Yesterday, the price list showed numbers like $646, 625 and $654,600 along with an additional $15,000 in incentives. The local paper was right - ten to twenty percent down from last summer's prices.

MLS-2

Patrick Boyle, head of the new real estate information service MLS-2, sent mail the other day about their new software that, among other things, provides keyword searches for real estate sales listings. Here's a screenshot of how you can quickly find motivated sellers, highly motivated sellers, and sellers so desperate that they'll probably accept just about any offer with six figures.
In the press release Patrick noted, "In today's real estate market, many buyers are looking for deals. For these buyers, MLS-2.com allows them to search a complete MLS database of homes specifically for bargains, in new and unique ways."

Currently MLS-2 covers seven counties in the greater SF Bay Area, but may be coming to a county near you.

Is Someone Expecting Something Bad to Happen?

Signing up to get news or alerts from different organizations sometime results in interesting things showing up in your inbox. For example, yesterday a message from the Kansas City Fed showed up with the following subject line:

Test Your Discount Window Access for Contingency or Liquidity Purposes

Here's the message body:

Institutions are encouraged to periodically test their ability to borrow at the Discount Window to ensure there are no unexpected impediments or complications.

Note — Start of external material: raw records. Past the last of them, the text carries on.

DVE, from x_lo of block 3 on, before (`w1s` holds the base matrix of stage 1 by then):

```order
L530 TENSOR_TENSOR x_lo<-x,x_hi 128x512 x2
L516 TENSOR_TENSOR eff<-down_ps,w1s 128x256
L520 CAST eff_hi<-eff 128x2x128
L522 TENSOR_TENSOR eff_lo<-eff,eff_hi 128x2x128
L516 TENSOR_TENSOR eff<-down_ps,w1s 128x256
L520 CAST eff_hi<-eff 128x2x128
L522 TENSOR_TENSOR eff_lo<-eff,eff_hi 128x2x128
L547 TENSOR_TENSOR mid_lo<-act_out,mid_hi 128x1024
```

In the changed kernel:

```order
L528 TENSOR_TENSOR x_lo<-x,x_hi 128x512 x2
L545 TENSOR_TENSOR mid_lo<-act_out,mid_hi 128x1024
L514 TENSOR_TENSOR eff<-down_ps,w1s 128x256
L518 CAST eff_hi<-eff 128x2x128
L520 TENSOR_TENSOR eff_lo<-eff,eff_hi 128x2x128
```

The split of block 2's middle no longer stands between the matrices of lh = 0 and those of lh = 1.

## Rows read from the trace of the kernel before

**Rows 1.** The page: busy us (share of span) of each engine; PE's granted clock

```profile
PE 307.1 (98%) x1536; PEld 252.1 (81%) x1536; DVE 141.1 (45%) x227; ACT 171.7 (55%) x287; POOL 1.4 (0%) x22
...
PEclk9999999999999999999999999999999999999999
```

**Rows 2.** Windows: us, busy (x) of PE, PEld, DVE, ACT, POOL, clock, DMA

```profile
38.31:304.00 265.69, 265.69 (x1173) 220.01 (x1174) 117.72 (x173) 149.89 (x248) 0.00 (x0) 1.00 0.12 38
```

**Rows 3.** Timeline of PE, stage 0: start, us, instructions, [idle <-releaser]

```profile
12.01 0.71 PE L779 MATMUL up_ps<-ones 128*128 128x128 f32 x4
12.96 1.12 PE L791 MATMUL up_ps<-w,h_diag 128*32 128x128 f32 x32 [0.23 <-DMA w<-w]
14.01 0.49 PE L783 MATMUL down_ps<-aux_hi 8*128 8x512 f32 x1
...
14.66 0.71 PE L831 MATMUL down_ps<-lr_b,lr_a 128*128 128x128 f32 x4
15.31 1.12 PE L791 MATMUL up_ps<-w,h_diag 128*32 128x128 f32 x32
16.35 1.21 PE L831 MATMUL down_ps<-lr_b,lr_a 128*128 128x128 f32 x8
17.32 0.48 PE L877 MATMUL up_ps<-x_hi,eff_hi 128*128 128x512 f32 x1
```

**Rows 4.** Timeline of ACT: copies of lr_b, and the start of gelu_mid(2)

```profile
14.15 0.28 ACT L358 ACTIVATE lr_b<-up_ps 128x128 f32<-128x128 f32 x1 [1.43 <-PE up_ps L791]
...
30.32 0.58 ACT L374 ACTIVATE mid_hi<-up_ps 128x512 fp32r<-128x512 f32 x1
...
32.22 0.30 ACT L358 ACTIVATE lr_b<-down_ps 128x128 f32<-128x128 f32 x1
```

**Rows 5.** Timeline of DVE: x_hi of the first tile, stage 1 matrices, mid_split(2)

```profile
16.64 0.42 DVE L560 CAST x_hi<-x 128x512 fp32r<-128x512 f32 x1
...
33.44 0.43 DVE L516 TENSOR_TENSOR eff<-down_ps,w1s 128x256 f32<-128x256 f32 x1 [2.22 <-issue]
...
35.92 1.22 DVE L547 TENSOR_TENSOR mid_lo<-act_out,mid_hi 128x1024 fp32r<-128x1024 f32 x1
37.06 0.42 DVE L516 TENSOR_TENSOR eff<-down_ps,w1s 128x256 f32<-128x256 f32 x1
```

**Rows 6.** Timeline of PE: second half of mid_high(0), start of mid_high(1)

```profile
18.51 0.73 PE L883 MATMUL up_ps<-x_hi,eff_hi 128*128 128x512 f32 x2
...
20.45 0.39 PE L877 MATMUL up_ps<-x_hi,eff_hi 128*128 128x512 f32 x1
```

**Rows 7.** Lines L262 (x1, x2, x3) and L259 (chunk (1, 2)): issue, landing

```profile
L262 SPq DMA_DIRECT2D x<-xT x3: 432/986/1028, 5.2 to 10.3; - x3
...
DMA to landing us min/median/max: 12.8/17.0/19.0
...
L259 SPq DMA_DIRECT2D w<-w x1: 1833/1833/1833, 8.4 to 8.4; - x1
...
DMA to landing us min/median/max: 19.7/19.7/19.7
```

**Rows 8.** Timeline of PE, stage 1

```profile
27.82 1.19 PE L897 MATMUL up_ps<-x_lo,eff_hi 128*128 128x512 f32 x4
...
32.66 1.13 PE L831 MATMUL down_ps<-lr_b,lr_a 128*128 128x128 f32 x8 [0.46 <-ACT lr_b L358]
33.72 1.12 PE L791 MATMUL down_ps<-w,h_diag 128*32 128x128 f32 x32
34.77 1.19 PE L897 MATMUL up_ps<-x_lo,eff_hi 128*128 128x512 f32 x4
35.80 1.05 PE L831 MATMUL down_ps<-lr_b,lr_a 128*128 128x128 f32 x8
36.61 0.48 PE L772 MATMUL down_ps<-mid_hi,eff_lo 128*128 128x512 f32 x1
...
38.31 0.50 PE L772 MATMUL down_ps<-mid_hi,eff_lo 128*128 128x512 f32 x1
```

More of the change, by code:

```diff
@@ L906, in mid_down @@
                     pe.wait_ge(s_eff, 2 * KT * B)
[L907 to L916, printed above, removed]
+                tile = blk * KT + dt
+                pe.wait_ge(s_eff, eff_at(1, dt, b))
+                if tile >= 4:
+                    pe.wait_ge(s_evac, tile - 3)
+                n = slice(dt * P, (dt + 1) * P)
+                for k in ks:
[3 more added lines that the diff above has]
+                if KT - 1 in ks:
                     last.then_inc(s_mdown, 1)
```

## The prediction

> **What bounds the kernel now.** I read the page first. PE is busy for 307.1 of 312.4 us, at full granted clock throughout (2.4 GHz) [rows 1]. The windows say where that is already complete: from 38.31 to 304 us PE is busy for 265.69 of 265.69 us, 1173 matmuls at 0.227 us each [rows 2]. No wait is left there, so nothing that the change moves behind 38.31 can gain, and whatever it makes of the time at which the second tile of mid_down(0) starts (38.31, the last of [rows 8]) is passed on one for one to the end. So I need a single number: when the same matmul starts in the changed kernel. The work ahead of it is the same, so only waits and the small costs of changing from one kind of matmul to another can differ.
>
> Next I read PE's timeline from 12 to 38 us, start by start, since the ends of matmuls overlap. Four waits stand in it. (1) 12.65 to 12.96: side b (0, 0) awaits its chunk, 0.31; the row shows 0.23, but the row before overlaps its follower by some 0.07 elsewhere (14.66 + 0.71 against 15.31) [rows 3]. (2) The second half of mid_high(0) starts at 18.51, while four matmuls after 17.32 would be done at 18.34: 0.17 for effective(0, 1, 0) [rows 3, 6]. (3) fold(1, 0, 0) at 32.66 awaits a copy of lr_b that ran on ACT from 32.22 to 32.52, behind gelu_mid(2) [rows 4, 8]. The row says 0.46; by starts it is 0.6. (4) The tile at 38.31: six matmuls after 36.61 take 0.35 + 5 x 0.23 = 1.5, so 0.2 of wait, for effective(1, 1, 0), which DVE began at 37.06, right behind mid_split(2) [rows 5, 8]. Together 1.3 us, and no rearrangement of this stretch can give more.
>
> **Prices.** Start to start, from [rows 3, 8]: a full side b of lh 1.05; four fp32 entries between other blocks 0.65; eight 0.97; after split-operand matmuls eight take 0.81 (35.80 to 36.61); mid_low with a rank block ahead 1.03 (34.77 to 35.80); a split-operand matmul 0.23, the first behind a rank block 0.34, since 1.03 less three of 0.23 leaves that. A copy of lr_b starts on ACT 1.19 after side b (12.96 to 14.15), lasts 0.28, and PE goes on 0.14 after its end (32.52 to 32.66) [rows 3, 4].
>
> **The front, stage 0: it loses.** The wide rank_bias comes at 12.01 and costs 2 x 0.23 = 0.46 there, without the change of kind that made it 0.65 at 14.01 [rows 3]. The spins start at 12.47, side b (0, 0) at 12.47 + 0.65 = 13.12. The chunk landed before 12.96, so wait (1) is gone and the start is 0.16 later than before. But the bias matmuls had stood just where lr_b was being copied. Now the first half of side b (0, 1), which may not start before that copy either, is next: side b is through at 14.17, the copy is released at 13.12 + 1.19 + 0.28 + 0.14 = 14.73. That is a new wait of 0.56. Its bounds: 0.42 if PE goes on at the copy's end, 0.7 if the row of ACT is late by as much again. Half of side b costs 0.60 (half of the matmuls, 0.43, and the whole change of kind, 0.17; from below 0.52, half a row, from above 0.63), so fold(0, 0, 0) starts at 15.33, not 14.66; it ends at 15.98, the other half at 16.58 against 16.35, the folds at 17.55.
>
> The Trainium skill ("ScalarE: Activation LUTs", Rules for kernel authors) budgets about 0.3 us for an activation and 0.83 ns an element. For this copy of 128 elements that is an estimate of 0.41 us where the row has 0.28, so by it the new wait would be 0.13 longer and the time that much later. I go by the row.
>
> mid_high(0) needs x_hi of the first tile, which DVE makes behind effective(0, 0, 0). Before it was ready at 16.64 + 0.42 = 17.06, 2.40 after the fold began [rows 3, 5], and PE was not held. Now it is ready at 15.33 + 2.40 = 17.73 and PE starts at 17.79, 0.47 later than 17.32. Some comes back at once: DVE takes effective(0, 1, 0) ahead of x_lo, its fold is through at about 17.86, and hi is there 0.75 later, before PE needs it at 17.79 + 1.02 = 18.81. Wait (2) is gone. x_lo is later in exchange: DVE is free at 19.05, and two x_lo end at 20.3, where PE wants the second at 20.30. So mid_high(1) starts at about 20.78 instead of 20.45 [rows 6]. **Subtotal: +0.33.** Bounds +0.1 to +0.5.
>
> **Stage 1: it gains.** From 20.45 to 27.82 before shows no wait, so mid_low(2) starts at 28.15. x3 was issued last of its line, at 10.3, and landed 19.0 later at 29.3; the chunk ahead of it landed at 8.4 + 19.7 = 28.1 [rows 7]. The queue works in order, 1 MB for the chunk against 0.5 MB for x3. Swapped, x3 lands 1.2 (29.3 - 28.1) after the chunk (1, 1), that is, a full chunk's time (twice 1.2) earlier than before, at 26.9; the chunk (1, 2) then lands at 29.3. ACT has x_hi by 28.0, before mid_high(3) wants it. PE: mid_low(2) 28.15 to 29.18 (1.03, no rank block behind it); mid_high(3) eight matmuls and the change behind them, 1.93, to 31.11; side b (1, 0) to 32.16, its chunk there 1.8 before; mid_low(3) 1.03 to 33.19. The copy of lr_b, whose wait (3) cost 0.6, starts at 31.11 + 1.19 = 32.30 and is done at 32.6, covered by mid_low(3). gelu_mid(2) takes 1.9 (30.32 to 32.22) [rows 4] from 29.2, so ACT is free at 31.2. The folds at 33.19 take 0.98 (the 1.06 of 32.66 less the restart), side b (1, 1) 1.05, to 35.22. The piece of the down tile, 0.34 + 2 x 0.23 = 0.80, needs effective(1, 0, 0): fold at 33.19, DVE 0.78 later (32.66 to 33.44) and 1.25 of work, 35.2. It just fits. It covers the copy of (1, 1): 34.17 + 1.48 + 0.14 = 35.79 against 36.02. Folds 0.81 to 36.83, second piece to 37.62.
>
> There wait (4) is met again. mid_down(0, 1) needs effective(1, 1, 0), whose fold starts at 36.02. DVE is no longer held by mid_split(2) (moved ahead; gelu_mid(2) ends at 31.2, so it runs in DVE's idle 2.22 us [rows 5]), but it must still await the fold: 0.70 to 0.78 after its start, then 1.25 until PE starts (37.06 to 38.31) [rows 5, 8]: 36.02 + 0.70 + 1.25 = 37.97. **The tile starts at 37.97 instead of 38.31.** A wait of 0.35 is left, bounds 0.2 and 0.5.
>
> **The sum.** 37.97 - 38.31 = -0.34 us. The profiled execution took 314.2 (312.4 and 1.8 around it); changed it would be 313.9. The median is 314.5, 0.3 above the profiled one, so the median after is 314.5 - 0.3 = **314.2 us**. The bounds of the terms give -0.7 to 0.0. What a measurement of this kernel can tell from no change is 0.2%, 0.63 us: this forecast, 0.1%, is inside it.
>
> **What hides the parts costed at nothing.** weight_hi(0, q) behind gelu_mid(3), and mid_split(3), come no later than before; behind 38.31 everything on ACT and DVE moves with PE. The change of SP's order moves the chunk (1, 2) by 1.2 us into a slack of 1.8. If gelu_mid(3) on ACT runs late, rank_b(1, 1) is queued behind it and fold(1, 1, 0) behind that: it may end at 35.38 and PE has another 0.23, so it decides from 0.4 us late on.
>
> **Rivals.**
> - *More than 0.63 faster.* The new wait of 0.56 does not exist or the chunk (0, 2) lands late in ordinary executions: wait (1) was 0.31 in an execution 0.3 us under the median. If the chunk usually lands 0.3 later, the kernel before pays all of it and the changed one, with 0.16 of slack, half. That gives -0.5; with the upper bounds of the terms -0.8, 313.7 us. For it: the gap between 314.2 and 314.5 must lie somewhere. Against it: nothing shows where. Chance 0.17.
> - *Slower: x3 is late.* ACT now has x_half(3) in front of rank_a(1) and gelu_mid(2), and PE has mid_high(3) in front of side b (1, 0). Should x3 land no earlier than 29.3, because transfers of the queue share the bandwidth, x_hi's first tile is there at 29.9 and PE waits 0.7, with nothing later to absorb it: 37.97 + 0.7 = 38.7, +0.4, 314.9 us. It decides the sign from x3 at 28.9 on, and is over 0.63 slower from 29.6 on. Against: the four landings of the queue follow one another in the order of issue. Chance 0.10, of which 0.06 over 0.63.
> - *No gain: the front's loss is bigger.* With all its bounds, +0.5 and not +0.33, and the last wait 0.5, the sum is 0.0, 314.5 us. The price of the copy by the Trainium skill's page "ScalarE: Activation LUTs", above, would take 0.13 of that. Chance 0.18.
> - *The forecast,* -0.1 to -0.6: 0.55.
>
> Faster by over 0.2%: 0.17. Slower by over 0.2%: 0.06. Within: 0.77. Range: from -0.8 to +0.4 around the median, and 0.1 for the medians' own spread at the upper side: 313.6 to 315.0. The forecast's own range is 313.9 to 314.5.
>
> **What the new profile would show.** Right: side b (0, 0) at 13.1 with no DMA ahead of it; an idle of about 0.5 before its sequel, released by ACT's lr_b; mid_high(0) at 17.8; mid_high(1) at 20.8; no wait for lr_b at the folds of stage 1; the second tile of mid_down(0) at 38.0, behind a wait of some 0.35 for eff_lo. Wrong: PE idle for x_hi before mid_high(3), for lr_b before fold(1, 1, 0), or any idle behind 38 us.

For more information visit http://www.kc.frb.org/CRM/DiscountWindow/Discountwindow.htm to perform the test.

Here's what you see when you click on the link:
Having neither an institution or a contingency/liquidity plan, it's hard to come away from this feeling anything other than a bit unsettled as to why others are urged to conduct a test on theirs.

Is someone expecting something bad to happen?

The Thin White Duke is Now a Sexagenarian

David Bowie turned 60 the other day and yes, someone between the ages of 60 and 69 is indeed a sexagenarian (the younger age brackets sound even more strange). The story about the song TVC15 is probably typical of his early years.
TVC15 was a single by David Bowie.

The song was inspired by Iggy Pop who, during a drug-fuelled period at Bowie’s LA home, hallucinated and believed that the television set was swallowing his girlfriend.

Beyond oblique mentions to absorption via television, the lyrics are largely nonsensical. Bowie himself hasn’t been able to shed any light on their meaning beyond the Pop anecdote, having very limited recollection of the Station to Station sessions. The 1983 film Videodrome explores similar themes.

Whenever Under Pressure comes on the radio, the volume gets turned up - it's a conditioned response.

5 comments:

Anonymous said...

Michelle Malkin is my arch-nemesis too, but that's more for ideological reasons.

Anonymous said...

i hope you continue to be funny on fridays. i always look forward to your humor at the end of the week.

chris

Anonymous said...

Michelle Malkin: fry in Friday Lite Hell, you theiving hussy. One more tick against that wretched wench after her AP fiasco. Calls herself a journalist. GIT YER OWN FRIDAY RECAP TITLE....

Metroplexual said...

Since you brought it up, Iggy Pop, John Lennon and Bowie used to hang out together in NYC up until Lennon was killed. They used to have a habit of scrambling together at 5 ish in the evening to catch this little known UHF Tv show called "The Uncle Floyd Show". I used to watch it religiously as well because it was not really a kiddie show. You have to understand that the station had very little power and was very hard to get in in Manhattan or anywhere else in the Metro area. So it took some fiddling with the aerial to get it in. Any way the ramones were regular guest among other local rock heroes. The upshot is that SNL "borrowed" much of their 1st year stuff from this show and Bowie wrote a song dedicated to Oogie on a recent album in homage to the show and time. Google the show or look it up on jumptheshark. Truly an American influence.

Anonymous said...

Uncle Floyd was the greatest local access show EVAH.